Memory Usage

Mar 4, 2011 at 2:28 PM

This project makes dealing with excel files quite trivial, excellent job on this.  I've only been using this for a few weeks and I'm already in love with it.  I do seem to be running into a recurring issue with memory usage and currently debugging it myself now as it's becoming too big of a problem to ignore (pun intended).  Memory usage seems to climb above 1GB during usage before the server puts a kibosh on it.  In my opinion 1GB is pretty excessive for what's eventually being spit out as an excel document that's only a few MB.  At first glance it seems to XLBorder, XLFont, XLAlignment, XLAddress, and XLStyle seem to be eating up the most memory as each are taking up several million instances and well over a 100MB in memory.  Before I get shoulder deep in debugging memory usage/profiling and experimenting with it to see if I can somehow minimize some of the overhead here has anyone else run into a problem like this before that can offer any tips or tricks of their own? 


In general a single excel doc is created with a summary on the first sheet containing around 50,000 - 100,000 cells and then drawn out into several subsequent sheets that are segments of the initial summarized sheet.  These sheets are also all pretty and nicely stylized as well, I'm thinking this may be a primary culprit.



Mar 4, 2011 at 6:35 PM

Interesting. Would you be able to make a test code that creates a sample file with dummy data and the styles as you use them?

Thanks for the feedback.

Mar 6, 2011 at 4:37 AM

I ran some tests and while I didn't get the memory usage you're describing, ClosedXML does consume a lot more memory than expected.  I just ran the profiler for the memory allocation and I admit to be stumped. Profiling for memory usage is not as straightforward as profiling for performance.

To everyone who reads this: Can you recommend any good articles or books that explain how to use the profiler's information and reduce the memory footprint?

Thanks for the help.

Mar 8, 2011 at 4:17 PM

Wholeheartedly agree there on the point of profiling memory usage.  Other than finding glaring problems of resources not being released soon enough or memory leaks, problems are hard to spot.  To me it looks like maybe there are more instances being created than needed, the numbers do seem excessive when comparing to the number of possible cells.  But that's an opinion coming from someone that's only vaguely familiar with the Microsoft Office SDK for OpenXml so this might be expected behavior.  I've somewhat dropped this to a lower priority myself as I learned when talking to users about the problem and stepping through it that it was actually only coming up when they were putting bad parameters to begin with.  They were inadvertently pulling down far more data then they actually intended - I'm just protecting them a bit better from shooting themselves in the foot from the front end now.  Unfortunately I can't really provide a data set sample to work with primarily because of time constraints but also because the info is a little sensitive.  I think I can at least show you the code snippet that involves just the ClosedXml piece to give anyone rough idea, though I don't expect it's anything far from the norm:

Mar 15, 2011 at 7:20 PM

I am also encountering the same issue. Memory usage is climbing to the 1-1.5 GB Range. I'm creating a fairly simple spreadsheet with data in the tens of thousands of rows.
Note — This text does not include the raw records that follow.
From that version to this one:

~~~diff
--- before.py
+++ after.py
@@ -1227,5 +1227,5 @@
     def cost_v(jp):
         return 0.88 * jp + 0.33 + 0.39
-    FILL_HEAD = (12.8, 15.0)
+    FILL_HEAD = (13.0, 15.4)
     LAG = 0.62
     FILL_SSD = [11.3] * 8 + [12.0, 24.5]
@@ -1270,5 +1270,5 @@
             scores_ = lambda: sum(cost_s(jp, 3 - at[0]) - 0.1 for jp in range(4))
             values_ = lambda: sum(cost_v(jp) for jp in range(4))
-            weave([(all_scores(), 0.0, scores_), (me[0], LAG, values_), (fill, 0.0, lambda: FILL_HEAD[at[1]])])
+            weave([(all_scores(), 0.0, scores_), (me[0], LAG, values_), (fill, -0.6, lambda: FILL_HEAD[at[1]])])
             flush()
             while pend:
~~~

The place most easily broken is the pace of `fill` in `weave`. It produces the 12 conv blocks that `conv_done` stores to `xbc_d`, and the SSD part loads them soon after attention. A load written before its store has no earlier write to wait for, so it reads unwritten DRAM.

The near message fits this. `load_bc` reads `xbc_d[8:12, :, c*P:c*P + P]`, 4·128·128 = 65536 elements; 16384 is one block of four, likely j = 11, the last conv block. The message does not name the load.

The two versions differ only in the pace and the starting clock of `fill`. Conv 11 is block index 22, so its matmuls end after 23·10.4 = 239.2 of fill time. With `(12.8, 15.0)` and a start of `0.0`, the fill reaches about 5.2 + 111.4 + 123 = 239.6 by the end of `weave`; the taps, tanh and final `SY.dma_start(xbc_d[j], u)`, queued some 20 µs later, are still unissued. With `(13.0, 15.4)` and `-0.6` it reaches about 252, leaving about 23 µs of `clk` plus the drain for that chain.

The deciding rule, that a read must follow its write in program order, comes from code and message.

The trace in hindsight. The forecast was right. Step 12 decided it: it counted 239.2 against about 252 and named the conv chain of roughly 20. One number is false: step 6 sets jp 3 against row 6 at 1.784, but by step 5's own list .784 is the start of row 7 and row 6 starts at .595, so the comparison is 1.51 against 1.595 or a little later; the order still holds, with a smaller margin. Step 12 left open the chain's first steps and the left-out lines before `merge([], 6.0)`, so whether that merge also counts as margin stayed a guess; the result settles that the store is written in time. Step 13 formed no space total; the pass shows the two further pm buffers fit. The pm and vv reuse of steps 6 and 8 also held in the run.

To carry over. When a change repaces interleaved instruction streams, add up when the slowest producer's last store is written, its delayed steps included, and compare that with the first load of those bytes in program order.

Although I haven't done comprehensive testing, like memory profiling, I have noticed that the largest spike in memory usage occurred when I invoke IXLColumns.AdjustToContents(int). I can guess why. You probably need to walk through all the data in the column, calculate the size, to be able to figure out what the appropriate size for the column should be.

I haven't looked at the source, but if you are storing all the values in order to determine which is the largest (and therefore have the appropriate value for adjusting the column as a whole), that may lead to the problem. If my hypothesis is correct, then it would be a better approach to simply keep the max value, and not store the value of every cell in memory.
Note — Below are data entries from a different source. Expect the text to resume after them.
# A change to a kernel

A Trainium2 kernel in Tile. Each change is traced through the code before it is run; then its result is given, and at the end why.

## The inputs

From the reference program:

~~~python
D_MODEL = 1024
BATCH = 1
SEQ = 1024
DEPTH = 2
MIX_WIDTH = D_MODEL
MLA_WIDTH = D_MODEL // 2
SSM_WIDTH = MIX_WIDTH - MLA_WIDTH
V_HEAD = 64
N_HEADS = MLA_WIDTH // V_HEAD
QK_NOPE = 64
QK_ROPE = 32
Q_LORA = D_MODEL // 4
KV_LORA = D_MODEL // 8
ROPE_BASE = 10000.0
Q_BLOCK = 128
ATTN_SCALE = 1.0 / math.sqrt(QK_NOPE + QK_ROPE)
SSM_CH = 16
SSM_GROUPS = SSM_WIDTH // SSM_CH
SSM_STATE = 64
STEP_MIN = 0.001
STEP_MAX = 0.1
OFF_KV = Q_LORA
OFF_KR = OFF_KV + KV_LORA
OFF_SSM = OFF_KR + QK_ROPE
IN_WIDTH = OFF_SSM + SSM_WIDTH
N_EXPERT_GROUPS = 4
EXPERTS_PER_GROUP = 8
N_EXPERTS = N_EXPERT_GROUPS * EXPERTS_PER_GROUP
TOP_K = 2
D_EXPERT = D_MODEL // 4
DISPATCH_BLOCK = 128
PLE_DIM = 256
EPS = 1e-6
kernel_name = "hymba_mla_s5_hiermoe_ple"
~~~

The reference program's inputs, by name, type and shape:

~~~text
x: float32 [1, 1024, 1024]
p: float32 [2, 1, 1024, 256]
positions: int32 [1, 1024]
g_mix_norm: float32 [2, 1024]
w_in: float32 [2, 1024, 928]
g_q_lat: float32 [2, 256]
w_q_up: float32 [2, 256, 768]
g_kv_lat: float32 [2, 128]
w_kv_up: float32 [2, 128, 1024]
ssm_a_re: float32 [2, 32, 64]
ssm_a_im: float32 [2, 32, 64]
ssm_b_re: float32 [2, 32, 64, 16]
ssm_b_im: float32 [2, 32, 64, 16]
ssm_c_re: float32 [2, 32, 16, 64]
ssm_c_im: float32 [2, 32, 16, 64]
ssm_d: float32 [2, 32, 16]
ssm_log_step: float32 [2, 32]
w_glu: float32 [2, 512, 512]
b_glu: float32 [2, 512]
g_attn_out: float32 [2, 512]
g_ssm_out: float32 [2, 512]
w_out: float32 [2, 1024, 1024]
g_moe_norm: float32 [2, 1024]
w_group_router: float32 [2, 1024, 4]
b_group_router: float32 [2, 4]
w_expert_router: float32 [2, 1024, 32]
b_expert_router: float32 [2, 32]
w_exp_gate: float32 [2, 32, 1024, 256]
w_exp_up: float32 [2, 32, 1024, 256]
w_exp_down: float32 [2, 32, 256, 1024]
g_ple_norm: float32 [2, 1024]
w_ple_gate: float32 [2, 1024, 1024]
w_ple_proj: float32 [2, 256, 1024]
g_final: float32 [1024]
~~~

Of course I am just speculating. You've done a great job with the library. It's a great pleasure to use. Let me know if I can do anything to help fix this problem.

Mar 15, 2011 at 7:36 PM

AdjustToContents only persists the max value, not the entire range. One thing you could do is limit the number of rows that are used to calculate the column width.

I will take a stab at memory utilization after fixing pending issues. If you know a good article on .Net memory optimizations, please let me know.

Mar 15, 2011 at 8:42 PM

Yes, you are right. After doing some more testing on my code, I realized I was wrong. To test, I removed the call to AdjustToContents, and put in hard coded column values. There was little change in memory utilization.

Most of the memory utilization is done while populating the large amounts of data on one of the worksheets, and persisting that out to an xlsx file.

I wish I could point you in the right direction as far as memory profiling is concerned, but doing .net as part of the day job. Don't have vast experience in it. I will do the same as you. Ask google. Don't have any existing knowledge on the matter.